The last few months have been a time of great change, a time of reflection, renewal and re-creation.  I have taken adversity and turned it into advantage for my children and myself, and this weekend gave us the opportunity to together explore our new life with courage, with hope, with love.

Welcome, dear children, to a new and wonderful life that is about to begin for all of us.

What Fairy Tale: Divorce Part 2

Today my divorce was finalized in court.  I continue to move forward, putting the past behind me.  My friend L reminded me that my past is part of who I am, but I drew the courage to seek a new life in the midst of chaos and uncertainty.   She said it’s very clear that I am working to exemplify that no matter how bad the circumstances, each of us is responsible for our own happiness.  She told me it takes a great deal of courage to search for inner peace when life is surrounded by chaos, but when you want it bad enough nothing is impossible.
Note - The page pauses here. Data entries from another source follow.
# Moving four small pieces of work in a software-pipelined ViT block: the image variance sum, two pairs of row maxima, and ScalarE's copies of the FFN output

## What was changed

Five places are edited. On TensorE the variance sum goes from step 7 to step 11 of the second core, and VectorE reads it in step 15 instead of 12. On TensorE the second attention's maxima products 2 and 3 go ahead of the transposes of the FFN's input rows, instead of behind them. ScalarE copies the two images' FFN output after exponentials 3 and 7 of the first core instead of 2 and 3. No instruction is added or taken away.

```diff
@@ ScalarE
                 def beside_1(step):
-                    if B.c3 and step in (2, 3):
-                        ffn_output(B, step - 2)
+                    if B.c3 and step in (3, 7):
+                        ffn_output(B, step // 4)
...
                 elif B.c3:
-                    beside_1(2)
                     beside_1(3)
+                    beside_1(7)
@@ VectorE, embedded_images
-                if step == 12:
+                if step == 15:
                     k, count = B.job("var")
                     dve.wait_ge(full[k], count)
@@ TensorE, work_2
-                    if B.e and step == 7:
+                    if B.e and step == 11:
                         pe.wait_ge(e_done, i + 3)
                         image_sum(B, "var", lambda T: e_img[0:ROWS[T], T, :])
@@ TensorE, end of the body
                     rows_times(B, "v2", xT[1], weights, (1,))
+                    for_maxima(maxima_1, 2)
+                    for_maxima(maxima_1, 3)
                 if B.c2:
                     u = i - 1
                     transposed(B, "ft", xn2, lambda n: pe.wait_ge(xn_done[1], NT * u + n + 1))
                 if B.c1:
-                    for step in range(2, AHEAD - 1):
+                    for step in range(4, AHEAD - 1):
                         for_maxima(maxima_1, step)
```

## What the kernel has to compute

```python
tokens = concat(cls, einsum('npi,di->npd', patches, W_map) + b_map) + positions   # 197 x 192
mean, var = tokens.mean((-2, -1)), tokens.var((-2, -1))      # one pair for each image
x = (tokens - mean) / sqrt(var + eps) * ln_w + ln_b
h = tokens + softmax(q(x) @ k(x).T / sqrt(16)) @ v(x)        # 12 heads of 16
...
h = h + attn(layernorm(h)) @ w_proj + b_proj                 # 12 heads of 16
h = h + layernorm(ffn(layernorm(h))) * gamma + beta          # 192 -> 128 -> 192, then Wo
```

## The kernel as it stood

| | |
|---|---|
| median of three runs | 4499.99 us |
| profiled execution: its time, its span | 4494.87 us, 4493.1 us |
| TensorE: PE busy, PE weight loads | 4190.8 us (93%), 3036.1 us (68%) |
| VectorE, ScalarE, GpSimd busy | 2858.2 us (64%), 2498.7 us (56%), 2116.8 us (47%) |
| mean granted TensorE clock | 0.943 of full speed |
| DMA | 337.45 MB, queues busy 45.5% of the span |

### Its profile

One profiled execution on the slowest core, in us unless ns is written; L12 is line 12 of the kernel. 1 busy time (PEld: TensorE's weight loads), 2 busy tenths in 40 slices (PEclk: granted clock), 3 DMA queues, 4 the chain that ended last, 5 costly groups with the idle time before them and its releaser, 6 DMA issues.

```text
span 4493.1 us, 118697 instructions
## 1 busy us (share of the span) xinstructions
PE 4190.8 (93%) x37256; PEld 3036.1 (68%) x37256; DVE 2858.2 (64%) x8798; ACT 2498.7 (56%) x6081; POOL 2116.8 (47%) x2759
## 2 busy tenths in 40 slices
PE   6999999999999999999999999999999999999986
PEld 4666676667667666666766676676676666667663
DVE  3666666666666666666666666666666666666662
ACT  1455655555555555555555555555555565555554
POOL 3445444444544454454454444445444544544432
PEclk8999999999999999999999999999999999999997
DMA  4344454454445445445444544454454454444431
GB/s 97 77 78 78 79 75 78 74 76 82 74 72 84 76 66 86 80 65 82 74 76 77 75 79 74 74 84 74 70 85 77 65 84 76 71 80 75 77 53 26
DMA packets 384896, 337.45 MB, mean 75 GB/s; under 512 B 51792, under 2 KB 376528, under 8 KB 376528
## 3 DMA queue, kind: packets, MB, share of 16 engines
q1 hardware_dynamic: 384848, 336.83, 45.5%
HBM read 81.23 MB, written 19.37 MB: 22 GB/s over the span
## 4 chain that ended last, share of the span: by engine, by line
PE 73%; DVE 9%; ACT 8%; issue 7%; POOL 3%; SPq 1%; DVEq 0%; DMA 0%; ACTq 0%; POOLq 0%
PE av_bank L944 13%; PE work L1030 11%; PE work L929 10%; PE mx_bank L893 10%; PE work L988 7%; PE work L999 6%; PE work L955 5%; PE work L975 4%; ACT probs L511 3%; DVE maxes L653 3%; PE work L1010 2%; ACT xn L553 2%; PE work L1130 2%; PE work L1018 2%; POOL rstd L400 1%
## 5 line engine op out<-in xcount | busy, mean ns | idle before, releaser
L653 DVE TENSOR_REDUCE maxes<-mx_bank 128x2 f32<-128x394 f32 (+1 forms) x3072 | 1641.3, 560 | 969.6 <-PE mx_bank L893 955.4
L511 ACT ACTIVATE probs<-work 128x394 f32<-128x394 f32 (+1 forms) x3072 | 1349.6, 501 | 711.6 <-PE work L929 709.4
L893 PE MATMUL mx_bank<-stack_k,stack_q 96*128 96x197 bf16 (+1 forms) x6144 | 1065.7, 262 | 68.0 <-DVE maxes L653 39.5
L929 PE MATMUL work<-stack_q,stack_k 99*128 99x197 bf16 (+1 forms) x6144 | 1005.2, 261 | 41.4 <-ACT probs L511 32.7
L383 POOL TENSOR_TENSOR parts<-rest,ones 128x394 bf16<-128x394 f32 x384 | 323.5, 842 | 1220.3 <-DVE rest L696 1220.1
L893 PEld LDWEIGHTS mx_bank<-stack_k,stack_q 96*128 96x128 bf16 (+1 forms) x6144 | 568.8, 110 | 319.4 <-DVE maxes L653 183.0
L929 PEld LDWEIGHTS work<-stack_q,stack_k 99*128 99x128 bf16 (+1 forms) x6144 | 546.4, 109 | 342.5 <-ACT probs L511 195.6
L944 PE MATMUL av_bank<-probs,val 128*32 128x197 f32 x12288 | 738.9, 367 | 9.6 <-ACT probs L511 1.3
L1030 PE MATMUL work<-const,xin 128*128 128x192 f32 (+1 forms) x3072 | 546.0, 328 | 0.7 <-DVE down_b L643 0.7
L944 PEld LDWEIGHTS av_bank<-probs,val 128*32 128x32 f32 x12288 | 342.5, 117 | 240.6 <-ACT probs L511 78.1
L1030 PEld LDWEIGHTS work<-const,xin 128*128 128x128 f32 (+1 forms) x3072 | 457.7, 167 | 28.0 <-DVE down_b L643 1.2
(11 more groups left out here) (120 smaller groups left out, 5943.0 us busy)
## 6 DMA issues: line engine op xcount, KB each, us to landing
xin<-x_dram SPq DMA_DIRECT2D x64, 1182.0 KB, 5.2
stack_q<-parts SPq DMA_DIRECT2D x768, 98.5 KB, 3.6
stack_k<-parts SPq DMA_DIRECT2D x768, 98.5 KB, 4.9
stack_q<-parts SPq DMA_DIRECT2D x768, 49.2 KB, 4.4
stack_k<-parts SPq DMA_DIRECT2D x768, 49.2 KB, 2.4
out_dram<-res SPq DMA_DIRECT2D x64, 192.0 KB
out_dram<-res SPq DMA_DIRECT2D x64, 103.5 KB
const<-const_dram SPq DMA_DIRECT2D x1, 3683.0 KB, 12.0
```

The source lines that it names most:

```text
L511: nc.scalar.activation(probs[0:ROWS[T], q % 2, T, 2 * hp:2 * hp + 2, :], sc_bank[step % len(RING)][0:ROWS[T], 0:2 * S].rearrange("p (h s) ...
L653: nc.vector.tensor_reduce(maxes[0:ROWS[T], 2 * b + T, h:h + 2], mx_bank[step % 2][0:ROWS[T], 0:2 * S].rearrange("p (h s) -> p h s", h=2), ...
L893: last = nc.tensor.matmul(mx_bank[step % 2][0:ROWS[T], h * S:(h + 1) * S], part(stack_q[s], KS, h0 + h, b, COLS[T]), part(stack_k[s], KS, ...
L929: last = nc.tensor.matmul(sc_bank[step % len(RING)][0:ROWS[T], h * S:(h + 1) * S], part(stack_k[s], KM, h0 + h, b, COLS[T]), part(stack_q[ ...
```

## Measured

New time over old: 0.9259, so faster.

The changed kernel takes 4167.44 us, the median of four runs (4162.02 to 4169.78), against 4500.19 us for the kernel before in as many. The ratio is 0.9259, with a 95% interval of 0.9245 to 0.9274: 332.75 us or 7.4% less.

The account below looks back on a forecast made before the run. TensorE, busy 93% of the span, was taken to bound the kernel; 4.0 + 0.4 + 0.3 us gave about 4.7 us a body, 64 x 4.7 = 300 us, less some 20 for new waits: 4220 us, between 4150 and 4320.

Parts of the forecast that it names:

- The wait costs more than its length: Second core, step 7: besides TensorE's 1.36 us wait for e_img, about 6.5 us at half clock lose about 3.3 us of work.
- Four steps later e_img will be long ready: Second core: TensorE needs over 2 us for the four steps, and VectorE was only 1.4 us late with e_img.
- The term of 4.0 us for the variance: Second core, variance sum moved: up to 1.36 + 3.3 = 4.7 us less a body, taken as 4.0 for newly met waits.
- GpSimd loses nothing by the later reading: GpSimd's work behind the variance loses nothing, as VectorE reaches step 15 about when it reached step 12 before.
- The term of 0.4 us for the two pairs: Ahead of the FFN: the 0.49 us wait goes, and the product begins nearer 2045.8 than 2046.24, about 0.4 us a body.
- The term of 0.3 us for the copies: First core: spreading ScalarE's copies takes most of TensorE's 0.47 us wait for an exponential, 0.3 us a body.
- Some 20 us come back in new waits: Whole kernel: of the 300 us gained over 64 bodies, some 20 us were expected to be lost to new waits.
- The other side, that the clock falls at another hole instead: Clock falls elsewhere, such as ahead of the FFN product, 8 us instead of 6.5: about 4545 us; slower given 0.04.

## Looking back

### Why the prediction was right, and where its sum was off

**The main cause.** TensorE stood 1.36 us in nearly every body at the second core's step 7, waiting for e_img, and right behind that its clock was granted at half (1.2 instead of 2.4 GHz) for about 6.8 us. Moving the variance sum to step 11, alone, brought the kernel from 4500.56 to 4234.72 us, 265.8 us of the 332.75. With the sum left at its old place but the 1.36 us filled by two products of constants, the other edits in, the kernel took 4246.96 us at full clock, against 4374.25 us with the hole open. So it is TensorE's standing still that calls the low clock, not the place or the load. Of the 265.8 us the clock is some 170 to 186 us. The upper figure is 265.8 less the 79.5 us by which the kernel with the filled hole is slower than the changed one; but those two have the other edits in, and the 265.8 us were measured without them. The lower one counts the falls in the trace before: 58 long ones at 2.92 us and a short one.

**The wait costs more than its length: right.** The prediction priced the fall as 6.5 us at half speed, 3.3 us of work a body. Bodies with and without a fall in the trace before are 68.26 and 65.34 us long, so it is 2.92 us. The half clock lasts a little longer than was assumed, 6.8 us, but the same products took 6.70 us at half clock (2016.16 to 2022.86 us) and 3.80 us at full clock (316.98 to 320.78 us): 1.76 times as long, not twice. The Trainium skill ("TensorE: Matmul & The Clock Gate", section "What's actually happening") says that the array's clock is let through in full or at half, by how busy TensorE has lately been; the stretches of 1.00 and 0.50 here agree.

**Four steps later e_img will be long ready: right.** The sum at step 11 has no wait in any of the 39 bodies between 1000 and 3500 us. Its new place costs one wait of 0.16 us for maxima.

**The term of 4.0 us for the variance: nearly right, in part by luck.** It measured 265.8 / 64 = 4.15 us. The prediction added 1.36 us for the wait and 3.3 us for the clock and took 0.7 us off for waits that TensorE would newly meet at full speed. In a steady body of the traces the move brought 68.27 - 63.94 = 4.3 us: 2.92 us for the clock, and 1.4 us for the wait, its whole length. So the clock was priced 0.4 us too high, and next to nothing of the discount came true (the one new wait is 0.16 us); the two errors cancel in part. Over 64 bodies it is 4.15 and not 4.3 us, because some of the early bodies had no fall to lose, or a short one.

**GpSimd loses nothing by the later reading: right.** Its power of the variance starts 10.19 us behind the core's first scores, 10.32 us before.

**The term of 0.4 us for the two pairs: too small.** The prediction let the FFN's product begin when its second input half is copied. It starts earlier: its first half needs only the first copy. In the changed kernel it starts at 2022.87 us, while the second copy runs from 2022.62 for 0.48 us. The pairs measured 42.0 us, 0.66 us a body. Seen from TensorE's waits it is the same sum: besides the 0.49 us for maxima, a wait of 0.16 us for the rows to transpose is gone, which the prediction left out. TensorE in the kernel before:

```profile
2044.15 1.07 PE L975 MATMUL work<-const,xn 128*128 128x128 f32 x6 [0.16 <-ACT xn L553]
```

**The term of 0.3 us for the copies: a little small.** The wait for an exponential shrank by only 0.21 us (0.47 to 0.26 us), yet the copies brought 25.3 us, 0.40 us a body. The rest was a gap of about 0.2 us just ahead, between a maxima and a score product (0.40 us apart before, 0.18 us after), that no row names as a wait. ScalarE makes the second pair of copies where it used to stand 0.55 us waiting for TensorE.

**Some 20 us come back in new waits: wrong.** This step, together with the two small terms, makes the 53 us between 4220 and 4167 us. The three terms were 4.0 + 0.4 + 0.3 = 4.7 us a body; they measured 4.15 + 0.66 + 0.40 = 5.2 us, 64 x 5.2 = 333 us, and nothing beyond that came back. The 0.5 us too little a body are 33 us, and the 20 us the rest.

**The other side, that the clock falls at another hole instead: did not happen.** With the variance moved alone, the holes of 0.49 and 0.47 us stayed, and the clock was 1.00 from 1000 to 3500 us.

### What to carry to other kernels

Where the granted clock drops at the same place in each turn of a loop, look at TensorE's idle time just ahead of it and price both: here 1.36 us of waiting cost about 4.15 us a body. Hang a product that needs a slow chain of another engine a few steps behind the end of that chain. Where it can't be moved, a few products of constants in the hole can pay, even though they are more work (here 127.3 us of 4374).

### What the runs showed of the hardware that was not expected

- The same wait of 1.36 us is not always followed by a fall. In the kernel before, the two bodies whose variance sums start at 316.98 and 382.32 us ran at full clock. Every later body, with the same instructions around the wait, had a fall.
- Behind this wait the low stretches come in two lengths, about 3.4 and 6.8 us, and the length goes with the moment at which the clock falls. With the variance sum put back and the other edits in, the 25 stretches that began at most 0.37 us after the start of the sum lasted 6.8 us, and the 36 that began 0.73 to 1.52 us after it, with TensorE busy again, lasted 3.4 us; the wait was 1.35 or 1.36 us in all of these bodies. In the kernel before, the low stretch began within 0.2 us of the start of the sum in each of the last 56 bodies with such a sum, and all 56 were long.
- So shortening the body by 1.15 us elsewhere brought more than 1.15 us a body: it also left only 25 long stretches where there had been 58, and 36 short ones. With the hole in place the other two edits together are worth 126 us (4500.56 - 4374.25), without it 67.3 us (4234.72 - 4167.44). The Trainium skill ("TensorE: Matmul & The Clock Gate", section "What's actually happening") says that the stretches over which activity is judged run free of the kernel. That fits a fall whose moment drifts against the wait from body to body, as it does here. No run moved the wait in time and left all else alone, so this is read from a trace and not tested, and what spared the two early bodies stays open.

Maybe today’s events will eventually hit me like a ton of bricks, or maybe I already went through the worst part and moving on was the biggest challenge. I don’t know the answer to that until my journey unfolds, but I have had the courage to take the first steps and I will find the courage to carry on one step at a time no matter what life tosses my way. I will remember that, both on challenging and even on perfect days. 

I would not have this strength without my past, but I also have not let my past define my present….which, according to my friend L, is a gift that few people have the courage to open.